Para estados e prefeituras, o imposto se revela uma saída política muito saudável. Governadores e prefeitos
tapam em parte o rombo orçamentário aumentando um dos raros impostos com maciça aceitação popular. Os
fabricantes de cigarro hoje são os vilões da preferência nacional, e assim os políticos estão no melhor dos mundos.
Arrecadam dinheiro e posam de paladinos da saúde pública.

Atualmente, em 24 dos 50 estados americanos estão em curso projetos de lei para reajustar o imposto sobre
o cigarro. Contra o álcool, muito mais consumido do que o cigarro, a campanha é menor: somente em nove estados
existem projetos para aumentar o imposto.

Esta filosofia do governo de sufocar os fumantes é descrita como infame por Chris Edwards, diretor de
estudos tributários do conservador Cato Institute, em Washington. Para ele, uma sociedade justa e democrática não
resolve seus problemas ao criar um grupo de párias (os fumantes) para depois taxá-los de maneira atroz.

Para Edwards, existe também um problema social. Ele diz que os impostos do pecado são regressivos porque
os menos afluentes gastam mais de sua renda com cigarro e álcool do que os ricos. Em Nova York, o prefeito
bilionário Bloomberg não quer aumentar o imposto de renda municipal ou o de propriedade.

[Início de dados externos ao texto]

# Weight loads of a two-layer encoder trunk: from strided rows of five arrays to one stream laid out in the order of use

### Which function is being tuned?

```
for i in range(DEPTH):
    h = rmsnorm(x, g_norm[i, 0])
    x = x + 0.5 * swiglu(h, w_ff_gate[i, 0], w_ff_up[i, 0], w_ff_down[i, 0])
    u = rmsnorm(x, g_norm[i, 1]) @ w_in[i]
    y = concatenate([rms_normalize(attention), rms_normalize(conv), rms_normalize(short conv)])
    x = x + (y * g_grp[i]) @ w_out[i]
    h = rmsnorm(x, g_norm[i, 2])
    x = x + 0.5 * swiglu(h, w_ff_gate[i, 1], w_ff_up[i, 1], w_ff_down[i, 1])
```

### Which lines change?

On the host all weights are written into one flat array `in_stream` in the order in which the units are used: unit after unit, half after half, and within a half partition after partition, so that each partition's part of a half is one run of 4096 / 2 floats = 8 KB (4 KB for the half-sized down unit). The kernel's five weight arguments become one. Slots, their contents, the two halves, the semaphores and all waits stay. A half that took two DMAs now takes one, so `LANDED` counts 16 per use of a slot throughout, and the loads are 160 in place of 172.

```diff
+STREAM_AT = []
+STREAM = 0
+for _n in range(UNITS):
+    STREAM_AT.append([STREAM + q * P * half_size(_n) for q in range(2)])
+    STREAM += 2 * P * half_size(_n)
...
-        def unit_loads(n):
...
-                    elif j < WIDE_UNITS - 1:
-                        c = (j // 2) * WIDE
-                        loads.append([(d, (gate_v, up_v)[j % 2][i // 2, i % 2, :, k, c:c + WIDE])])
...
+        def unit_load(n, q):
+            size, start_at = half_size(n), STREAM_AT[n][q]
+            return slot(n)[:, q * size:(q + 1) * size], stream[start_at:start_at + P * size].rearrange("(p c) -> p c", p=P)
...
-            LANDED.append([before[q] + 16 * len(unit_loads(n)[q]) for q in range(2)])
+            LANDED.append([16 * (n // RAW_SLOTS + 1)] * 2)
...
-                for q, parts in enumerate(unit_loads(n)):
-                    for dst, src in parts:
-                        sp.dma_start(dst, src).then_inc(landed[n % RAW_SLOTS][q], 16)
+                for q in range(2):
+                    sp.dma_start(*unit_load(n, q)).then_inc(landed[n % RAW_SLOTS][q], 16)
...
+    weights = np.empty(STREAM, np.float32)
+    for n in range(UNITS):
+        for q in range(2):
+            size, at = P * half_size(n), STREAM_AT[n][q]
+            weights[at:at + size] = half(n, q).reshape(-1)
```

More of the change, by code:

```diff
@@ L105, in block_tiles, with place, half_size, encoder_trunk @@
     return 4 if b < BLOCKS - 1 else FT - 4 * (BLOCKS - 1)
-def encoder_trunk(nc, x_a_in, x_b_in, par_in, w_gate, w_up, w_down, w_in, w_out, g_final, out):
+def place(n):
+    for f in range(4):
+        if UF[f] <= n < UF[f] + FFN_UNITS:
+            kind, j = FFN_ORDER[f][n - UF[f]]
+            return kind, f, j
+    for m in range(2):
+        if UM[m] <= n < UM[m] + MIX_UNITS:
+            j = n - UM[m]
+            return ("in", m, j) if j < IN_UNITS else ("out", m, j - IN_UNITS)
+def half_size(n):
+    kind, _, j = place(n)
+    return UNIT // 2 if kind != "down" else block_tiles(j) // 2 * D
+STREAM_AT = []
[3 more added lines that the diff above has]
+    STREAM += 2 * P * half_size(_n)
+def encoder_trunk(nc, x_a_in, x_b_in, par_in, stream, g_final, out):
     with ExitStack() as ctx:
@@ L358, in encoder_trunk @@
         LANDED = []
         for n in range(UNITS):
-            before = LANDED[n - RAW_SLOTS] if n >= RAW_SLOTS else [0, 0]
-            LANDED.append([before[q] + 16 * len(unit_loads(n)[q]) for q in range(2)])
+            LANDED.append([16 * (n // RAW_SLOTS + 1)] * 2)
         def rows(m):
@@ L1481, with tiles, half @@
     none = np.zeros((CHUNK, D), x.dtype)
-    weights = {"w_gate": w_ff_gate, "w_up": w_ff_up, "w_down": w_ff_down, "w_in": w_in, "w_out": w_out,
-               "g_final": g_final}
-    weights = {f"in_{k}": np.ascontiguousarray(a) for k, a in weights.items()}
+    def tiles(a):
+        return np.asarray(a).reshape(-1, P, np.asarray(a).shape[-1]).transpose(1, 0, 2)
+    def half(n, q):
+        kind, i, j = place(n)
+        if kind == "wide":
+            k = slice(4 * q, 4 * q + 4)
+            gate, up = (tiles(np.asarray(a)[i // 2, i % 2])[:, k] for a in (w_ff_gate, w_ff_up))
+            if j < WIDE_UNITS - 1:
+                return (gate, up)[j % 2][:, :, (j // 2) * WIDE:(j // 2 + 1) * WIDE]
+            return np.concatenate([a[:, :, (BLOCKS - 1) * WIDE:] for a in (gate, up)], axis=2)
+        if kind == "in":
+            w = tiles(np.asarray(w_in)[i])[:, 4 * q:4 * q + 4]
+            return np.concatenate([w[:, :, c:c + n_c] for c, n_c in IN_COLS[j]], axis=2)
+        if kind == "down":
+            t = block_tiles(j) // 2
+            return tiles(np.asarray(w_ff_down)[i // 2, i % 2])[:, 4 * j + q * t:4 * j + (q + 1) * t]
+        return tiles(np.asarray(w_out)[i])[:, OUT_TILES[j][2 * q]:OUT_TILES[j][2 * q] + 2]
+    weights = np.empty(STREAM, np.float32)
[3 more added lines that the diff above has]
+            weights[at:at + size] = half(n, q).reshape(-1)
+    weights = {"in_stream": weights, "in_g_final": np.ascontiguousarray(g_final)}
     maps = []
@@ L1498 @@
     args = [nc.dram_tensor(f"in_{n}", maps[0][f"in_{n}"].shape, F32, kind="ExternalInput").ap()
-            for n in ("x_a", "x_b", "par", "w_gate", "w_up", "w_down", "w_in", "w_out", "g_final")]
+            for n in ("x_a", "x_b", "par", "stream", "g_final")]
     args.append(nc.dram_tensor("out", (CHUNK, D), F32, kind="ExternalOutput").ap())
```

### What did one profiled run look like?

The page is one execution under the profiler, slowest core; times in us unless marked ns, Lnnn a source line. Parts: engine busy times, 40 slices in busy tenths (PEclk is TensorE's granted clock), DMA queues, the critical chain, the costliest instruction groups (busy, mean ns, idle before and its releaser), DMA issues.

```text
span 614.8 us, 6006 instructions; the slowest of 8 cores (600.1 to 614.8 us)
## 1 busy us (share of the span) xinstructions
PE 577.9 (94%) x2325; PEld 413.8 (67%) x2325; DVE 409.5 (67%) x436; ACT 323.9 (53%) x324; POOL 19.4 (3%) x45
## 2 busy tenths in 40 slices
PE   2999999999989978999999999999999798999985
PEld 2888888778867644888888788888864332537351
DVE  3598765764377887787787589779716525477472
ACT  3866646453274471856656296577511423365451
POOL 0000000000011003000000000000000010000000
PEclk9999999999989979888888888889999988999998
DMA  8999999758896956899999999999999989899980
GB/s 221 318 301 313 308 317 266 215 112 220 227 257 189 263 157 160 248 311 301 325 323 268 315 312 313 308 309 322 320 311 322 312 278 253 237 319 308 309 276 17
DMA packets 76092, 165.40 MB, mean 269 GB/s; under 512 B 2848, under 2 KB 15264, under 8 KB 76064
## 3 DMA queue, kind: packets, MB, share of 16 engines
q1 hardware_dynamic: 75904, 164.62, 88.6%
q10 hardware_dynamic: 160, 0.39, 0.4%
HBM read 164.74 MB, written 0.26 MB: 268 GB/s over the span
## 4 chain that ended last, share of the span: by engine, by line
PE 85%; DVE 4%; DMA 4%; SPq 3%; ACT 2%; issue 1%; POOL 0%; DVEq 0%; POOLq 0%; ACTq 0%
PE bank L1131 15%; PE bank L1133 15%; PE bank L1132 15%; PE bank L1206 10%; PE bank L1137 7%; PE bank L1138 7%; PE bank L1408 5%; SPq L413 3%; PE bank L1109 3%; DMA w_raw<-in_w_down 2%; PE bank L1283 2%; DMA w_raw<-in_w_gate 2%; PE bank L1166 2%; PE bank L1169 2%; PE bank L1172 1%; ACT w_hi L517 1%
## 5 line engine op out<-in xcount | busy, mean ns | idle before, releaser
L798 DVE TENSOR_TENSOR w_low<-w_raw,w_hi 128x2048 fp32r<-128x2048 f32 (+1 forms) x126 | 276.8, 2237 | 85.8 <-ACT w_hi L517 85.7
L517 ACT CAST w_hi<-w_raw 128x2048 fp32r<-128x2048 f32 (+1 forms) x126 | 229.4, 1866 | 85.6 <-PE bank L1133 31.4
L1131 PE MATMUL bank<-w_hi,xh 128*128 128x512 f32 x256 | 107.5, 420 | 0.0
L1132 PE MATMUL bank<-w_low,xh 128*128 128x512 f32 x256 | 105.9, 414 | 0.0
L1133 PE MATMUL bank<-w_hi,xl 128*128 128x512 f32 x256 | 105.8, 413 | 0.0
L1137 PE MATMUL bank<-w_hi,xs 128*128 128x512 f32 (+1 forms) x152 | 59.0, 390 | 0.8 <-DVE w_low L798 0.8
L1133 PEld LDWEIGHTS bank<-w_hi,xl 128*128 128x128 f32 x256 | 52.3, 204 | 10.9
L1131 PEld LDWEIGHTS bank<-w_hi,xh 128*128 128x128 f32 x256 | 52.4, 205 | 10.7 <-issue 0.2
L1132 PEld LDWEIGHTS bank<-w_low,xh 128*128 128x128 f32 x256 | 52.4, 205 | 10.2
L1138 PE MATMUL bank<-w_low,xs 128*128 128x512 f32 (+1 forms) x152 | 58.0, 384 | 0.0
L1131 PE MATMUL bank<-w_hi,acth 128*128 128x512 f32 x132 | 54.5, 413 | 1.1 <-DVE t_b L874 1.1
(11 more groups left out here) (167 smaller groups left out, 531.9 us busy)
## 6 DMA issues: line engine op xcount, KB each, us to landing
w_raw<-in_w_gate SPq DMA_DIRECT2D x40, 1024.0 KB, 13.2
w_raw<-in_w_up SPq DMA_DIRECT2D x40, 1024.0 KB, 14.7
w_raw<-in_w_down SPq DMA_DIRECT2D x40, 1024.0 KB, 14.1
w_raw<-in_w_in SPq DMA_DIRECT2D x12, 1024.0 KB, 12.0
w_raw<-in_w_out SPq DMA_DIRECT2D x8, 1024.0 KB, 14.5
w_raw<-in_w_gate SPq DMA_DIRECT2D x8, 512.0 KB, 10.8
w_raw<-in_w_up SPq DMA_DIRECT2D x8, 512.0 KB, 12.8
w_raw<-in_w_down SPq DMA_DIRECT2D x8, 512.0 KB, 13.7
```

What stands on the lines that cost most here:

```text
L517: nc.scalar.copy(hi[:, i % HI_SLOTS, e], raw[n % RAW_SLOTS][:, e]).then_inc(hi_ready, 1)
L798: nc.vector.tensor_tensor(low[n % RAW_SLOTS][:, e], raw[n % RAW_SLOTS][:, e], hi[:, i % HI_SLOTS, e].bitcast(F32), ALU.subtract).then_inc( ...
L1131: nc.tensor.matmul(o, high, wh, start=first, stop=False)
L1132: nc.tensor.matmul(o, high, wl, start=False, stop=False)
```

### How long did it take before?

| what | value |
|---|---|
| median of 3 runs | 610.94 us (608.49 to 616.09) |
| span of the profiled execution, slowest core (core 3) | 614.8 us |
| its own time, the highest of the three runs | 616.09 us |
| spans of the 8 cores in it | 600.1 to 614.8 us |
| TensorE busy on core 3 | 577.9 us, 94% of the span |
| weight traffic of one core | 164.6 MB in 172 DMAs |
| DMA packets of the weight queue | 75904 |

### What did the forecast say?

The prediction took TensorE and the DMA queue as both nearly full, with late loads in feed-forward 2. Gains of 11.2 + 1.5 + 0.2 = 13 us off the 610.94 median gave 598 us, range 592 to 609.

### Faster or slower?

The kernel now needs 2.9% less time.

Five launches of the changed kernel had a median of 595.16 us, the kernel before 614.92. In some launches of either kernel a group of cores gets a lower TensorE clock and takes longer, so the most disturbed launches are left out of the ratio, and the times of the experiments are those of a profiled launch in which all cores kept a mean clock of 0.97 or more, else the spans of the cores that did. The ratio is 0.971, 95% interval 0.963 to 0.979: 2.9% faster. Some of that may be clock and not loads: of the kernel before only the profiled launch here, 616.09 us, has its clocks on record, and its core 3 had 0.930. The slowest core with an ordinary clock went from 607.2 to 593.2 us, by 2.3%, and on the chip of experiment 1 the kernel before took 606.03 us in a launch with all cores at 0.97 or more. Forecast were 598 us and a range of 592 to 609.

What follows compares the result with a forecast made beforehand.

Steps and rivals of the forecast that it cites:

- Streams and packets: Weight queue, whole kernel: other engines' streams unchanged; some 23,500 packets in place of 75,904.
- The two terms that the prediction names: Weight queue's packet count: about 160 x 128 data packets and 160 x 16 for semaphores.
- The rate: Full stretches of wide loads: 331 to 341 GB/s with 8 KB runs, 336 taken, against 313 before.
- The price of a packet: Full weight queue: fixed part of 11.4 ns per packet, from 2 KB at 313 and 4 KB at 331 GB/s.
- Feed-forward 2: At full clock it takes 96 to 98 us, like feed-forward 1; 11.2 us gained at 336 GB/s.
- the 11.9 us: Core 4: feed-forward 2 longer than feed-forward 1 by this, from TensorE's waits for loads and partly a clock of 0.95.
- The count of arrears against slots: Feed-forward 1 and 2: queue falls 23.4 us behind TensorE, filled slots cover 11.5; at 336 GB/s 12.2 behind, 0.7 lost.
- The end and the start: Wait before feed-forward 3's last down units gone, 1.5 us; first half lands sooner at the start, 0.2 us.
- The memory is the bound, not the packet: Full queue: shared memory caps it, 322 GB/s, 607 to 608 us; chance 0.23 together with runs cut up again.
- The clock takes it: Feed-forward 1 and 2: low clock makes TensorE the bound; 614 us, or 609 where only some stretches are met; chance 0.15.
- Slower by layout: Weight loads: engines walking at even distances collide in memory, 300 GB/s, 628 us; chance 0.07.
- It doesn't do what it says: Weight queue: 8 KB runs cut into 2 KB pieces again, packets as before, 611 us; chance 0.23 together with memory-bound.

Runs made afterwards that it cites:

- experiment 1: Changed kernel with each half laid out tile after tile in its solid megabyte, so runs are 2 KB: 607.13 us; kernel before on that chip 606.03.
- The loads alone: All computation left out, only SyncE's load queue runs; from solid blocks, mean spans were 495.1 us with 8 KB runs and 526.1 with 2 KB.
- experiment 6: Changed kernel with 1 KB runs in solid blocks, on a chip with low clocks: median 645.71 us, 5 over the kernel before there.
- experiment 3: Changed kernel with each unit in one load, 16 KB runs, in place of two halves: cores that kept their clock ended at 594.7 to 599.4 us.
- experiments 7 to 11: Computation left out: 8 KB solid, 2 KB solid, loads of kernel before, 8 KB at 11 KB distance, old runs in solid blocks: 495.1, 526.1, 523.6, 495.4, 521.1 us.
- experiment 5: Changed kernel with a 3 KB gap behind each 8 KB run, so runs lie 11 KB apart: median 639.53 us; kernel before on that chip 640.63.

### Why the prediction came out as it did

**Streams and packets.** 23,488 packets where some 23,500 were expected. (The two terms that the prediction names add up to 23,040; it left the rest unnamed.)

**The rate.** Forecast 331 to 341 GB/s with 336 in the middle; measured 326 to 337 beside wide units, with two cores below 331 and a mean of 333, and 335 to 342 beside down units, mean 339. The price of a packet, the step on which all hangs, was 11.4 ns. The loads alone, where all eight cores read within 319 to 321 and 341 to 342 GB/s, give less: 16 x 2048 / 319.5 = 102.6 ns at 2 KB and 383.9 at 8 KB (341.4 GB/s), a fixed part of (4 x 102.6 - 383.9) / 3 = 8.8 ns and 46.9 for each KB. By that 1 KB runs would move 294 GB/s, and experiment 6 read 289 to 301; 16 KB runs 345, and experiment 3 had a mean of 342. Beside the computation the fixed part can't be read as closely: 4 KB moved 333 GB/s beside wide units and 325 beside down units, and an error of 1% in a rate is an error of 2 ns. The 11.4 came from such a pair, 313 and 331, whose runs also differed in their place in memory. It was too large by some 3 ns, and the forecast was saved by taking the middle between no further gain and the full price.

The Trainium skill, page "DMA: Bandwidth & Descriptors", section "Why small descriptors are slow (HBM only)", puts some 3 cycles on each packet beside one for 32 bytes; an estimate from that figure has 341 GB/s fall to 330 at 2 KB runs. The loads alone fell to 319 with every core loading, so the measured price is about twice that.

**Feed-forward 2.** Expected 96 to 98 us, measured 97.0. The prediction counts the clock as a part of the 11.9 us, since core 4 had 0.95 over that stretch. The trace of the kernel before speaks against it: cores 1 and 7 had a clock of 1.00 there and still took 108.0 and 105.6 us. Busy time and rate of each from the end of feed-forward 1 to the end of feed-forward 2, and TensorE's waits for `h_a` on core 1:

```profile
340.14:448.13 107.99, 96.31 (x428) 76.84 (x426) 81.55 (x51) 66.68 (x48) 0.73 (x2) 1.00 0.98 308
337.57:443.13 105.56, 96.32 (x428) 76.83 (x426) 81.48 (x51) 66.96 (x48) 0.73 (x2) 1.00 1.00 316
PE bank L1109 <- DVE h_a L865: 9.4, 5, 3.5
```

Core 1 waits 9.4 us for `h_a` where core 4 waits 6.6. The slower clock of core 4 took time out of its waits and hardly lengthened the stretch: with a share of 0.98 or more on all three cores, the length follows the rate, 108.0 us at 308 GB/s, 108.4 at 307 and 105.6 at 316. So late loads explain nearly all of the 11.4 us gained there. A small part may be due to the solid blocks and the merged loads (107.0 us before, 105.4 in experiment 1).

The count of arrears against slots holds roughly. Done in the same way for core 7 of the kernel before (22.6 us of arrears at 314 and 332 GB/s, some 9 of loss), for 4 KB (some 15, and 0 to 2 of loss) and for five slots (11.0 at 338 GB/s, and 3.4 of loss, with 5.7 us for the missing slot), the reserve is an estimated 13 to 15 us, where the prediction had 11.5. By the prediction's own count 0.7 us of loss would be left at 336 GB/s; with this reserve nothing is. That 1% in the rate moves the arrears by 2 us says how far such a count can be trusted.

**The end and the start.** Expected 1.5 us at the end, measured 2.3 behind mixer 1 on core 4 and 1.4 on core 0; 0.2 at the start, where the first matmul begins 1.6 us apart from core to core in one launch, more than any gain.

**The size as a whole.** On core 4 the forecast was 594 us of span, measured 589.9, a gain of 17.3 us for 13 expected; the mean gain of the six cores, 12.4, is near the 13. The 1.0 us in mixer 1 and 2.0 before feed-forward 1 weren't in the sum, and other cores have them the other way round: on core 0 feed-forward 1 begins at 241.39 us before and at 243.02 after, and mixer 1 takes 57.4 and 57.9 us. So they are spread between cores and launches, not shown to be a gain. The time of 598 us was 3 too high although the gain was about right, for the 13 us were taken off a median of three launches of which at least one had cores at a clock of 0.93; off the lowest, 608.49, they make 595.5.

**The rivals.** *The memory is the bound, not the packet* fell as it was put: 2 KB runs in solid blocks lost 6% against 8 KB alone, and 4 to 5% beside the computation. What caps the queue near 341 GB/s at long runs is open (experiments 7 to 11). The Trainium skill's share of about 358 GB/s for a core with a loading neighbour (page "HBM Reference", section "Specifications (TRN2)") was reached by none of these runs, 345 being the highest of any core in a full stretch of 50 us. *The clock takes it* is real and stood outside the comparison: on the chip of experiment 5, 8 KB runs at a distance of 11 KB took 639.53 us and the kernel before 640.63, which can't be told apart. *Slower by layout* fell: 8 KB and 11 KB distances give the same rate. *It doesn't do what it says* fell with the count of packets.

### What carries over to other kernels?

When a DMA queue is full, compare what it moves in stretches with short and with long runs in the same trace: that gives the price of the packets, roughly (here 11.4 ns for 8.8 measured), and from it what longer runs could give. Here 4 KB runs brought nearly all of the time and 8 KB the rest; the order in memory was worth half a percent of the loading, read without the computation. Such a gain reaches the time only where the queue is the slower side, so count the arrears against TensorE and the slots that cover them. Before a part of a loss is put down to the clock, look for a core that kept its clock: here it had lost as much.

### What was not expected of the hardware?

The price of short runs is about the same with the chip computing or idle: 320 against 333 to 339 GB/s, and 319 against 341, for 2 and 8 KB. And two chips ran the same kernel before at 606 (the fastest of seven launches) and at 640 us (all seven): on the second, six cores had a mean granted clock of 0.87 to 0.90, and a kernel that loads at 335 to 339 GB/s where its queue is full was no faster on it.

John Barrett, pesquisador de política pública da Universidade Suffolk, em Boston, vê problemas práticos com
os impostos do pecado. Ele argumenta que resolvem problemas fiscais apenas no curto prazo, pois no longo prazo
fumantes se esquivam da taxação comprando cigarros em estados com impostos mais baixos, pela internet ou no
mercado negro.

Jonathan Gruber tinha dúvidas éticas e pragmáticas sobre os impostos do pecado quando trabalhava no
Departamento do Tesouro. Mas mudou de idéia quando voltou à vida acadêmica no Instituto de Tecnologia de
Massachusetts (MIT). Em seu estudo, ele e o colega Sendhil Mullainathan concluíram que esses impostos não são tão
regressivos como se imagina porque os pobres tendem a largar ou reduzir o consumo de cigarro quando o preço
aumenta.

O imposto, na verdade, é o dissuasivo mais eficaz para os fumantes que sonham em abandonar o vício mas
não conseguem. Um aumento de 10% no preço resulta numa queda de 5% no consumo. A arma é tão eficiente que
um dia os políticos podem precisar de outro pecado para taxar.

Caio Blinder, da EXAME, em 06/05/2002.